Overview: After humanity is nearly destroyed by an alien invasion, a young boy is trained and conditioned to lead a futuristic military in defense against an assumed second attack. Summit Entertainment; PG-13; 114 Minutes.
The Standard: As an English undergrad, I lost friends to my conviction that some movies improve upon their literary source material (The Shining, One Flew Over the Cuckoo’s Nest, Silver Linings Playbook to name a few). So I feel far less controversial in my assertion that it is fair practice to compare the quality of a movie against the written story/novel from which it was adapted. That comparison does not bode well for Ender’s Game.
Ender: Instead of a boy who moves from basic toddler to teen, surrendering the most important stretch of his life, we are left with a single actor, Asa Butterfield, who can exhibit as much acting ability as he would like, but can not transform from a sixteen year old to a four year old. The book is built upon that detailed and recorded loss of Ender’s innocence, which is not measured or observed in the movie. There is no judgment on Ender’s society’s necessitating that his exceptionality renders him a government tool. Where the young adult novel opens explorations of Nietzschean Superman philosophy, civil debates on the cost of military victory, and a biological essay on the definition and role of compassion—the movie just nods in these directions and shies away into its battlerooms.
Battlerooms: It’s hard to judge the application of CGI within the school’s battlerooms (and the bugger fleet, for that matter). It’s all floating geometric shapes allegedly dictated by hard space physics.
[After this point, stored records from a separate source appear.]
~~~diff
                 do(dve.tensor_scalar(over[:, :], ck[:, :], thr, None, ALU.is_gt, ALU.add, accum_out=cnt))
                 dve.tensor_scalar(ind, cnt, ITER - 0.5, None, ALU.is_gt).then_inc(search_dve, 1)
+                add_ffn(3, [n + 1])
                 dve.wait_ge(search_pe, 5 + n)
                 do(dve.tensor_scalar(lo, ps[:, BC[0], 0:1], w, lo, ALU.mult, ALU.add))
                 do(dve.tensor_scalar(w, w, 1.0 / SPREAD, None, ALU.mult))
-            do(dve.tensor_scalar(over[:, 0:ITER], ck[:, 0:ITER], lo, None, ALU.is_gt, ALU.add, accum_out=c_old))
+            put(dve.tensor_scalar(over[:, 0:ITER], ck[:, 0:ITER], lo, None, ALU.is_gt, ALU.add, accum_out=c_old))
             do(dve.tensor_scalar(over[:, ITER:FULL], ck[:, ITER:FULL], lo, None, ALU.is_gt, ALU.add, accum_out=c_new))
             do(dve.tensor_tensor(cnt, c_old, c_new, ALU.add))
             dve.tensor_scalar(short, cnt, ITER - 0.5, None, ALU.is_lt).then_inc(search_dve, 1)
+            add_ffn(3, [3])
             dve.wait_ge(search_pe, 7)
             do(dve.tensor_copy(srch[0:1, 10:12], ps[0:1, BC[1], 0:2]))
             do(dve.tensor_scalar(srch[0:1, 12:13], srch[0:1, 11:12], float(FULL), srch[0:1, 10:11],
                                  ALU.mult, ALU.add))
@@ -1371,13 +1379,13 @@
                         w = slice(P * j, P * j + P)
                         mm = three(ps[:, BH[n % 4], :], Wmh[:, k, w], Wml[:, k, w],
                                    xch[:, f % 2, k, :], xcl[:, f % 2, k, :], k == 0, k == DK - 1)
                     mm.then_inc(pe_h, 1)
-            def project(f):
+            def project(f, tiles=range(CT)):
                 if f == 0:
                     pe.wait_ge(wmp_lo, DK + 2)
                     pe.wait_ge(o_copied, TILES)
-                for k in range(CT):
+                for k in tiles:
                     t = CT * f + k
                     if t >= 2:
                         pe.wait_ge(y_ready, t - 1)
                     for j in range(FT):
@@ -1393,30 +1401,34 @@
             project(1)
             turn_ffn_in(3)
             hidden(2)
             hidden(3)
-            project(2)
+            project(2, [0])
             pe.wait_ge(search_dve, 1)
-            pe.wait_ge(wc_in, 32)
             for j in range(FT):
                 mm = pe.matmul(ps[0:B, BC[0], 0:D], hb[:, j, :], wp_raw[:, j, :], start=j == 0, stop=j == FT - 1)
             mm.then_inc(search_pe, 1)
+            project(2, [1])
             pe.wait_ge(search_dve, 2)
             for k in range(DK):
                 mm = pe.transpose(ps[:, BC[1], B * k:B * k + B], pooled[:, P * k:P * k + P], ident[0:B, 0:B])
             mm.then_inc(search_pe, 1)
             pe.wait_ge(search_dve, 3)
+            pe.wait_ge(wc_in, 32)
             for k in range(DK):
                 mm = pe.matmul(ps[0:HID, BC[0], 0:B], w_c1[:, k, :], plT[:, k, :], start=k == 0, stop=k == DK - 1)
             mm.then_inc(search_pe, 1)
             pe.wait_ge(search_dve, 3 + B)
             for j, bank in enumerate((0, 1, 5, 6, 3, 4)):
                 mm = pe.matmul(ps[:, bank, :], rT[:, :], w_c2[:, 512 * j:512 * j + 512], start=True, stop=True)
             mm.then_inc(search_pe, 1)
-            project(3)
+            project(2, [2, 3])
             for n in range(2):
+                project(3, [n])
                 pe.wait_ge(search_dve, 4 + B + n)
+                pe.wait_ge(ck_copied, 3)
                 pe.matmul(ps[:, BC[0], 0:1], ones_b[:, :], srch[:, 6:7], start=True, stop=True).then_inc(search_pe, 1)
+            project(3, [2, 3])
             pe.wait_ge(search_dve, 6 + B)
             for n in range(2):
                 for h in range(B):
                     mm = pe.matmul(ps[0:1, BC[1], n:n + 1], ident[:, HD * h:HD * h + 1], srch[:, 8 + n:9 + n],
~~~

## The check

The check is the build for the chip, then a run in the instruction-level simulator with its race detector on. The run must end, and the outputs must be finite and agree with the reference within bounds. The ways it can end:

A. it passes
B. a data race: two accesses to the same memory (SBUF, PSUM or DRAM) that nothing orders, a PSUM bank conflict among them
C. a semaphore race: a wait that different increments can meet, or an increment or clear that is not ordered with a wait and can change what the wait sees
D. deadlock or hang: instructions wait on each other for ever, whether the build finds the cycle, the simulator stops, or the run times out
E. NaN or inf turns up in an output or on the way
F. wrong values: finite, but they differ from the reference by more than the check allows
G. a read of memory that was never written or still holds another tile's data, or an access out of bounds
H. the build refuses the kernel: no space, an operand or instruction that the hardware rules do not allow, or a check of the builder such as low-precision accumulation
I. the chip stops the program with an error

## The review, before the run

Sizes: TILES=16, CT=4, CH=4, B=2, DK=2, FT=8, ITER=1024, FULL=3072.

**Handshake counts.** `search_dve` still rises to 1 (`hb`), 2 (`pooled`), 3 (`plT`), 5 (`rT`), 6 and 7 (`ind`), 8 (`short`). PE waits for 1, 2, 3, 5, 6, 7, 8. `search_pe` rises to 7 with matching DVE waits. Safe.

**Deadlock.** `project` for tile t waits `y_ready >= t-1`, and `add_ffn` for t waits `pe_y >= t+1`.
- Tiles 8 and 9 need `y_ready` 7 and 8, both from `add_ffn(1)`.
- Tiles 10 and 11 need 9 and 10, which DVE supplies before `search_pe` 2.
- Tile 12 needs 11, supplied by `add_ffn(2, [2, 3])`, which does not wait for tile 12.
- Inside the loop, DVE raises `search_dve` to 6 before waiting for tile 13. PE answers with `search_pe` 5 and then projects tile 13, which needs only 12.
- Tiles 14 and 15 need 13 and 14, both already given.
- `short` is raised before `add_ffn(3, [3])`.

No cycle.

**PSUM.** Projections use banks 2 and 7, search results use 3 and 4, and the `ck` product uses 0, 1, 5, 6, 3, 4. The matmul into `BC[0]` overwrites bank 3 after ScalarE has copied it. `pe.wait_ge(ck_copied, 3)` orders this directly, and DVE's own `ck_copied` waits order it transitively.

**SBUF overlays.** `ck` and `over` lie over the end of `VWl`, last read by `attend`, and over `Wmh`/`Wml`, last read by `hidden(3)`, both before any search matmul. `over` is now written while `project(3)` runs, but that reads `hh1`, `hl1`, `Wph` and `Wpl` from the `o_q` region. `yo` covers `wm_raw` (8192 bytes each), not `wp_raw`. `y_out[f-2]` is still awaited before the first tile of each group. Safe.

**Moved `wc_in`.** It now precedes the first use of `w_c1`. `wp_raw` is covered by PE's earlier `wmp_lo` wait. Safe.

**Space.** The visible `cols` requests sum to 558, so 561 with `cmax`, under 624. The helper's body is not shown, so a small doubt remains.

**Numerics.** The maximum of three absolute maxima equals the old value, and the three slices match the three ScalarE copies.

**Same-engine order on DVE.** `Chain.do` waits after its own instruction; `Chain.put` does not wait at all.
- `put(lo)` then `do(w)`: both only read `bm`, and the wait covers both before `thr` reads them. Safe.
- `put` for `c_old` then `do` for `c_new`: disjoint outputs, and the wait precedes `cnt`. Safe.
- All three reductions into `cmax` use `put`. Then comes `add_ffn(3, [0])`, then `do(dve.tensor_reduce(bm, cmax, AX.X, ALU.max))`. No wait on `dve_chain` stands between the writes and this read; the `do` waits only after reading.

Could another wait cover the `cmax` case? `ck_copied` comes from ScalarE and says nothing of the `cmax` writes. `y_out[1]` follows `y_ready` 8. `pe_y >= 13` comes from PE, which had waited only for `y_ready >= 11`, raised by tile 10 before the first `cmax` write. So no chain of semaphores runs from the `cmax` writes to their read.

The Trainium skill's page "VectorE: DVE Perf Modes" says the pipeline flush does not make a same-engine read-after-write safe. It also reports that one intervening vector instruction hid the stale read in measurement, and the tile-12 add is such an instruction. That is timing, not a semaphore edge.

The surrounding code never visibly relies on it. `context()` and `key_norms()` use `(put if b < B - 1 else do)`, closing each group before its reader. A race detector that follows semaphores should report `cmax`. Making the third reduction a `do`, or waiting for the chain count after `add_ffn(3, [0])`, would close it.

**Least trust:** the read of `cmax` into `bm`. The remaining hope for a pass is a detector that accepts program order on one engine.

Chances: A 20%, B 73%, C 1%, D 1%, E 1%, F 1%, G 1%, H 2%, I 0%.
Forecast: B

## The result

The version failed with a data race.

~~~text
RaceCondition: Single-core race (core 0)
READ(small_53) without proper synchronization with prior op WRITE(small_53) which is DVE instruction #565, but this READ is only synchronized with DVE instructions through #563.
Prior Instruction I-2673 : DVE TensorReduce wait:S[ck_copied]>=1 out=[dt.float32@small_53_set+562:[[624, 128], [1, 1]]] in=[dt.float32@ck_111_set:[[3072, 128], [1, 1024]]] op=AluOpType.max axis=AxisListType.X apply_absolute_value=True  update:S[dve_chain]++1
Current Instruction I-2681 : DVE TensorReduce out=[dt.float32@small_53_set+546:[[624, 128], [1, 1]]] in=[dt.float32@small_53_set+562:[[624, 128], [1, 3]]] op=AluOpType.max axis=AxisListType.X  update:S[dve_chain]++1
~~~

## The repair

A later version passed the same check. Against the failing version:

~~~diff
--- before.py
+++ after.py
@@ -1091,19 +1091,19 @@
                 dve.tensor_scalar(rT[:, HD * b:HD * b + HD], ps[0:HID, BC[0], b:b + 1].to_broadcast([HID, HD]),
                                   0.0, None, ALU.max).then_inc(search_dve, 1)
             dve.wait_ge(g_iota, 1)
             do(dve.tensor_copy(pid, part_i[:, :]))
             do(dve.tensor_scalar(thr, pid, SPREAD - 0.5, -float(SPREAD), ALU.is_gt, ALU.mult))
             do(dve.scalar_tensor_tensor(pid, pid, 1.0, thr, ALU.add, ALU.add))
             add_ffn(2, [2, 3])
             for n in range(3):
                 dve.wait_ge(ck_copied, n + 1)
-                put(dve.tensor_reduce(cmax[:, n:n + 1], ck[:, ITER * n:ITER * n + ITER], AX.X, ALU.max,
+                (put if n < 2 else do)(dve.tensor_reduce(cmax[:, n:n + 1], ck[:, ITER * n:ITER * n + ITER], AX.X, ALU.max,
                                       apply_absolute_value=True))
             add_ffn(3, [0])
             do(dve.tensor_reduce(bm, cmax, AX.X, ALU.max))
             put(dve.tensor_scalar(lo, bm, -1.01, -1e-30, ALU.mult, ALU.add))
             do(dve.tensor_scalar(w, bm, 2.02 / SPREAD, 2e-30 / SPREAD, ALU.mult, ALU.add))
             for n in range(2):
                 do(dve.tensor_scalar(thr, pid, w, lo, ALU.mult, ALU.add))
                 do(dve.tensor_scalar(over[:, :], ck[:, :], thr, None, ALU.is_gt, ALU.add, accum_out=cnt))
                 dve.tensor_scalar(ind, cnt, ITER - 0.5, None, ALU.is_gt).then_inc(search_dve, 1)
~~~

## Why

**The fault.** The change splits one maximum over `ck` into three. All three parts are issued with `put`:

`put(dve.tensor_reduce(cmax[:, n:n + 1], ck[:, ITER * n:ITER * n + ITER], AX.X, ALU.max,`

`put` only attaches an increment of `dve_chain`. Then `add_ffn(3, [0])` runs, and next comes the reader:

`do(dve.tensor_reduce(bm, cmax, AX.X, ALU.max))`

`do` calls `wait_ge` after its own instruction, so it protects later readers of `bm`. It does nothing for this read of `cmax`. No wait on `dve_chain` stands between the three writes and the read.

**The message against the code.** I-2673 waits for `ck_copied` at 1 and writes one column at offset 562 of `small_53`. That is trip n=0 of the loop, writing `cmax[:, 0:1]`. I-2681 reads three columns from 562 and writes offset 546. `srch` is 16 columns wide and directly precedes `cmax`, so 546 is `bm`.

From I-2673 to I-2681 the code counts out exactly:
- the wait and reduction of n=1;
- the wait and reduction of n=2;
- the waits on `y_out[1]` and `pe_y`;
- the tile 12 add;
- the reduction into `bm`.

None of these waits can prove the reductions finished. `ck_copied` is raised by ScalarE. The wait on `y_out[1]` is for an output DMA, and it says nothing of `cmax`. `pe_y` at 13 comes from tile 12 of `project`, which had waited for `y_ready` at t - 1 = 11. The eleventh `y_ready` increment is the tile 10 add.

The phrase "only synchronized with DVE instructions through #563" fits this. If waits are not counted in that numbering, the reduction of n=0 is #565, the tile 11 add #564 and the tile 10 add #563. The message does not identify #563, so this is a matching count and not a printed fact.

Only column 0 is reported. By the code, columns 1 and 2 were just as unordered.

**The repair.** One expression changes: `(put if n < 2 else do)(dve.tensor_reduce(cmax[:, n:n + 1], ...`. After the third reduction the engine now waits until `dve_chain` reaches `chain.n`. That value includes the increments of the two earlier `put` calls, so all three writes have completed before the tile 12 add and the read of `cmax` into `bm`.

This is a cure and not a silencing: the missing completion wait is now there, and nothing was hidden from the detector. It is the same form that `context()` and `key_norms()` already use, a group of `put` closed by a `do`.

I was hoping there might be a little more imagination applied here (certainly the book allows wiggle room with its minimized descriptors), but young viewers might appreciate the aesthetic, particularly those new to 3D.
Team Dragon: I hope the critical community has the good sense to call out the clumsy and comic intensity that Ben Kingsley provides in a misguided effort. Moises Arias gives the most successful performance as Bonzo, an antagonistic and contemptible school rival, which may be more insult than compliment since he is unlikable primarily because he has a weasel face. Hailee Steinfeld will undoubtedly have more success in better movies, but she shows glimpses of future stardom here. The movie can not keep up with the dramatic intensity of Viola Davis, and that’s a shame. But possibly the most noteworthy aspect of this movie is the placement of the Harrison Ford cutout placed on set as Colonel Graff. He’s been mailing it in for almost two decades! Why do we still grant him superstar status? Is it the smirk? It’s the smirk, isn’t it?
Overall: The poignancy of Ender’s story is stifled by a condensed chronology and casting limitations. The movie is absolutely forgettable, so skip it. Do the world and yourself a favor and don’t send any of your money in the direction of that hate-filled prick Orson Scott Card.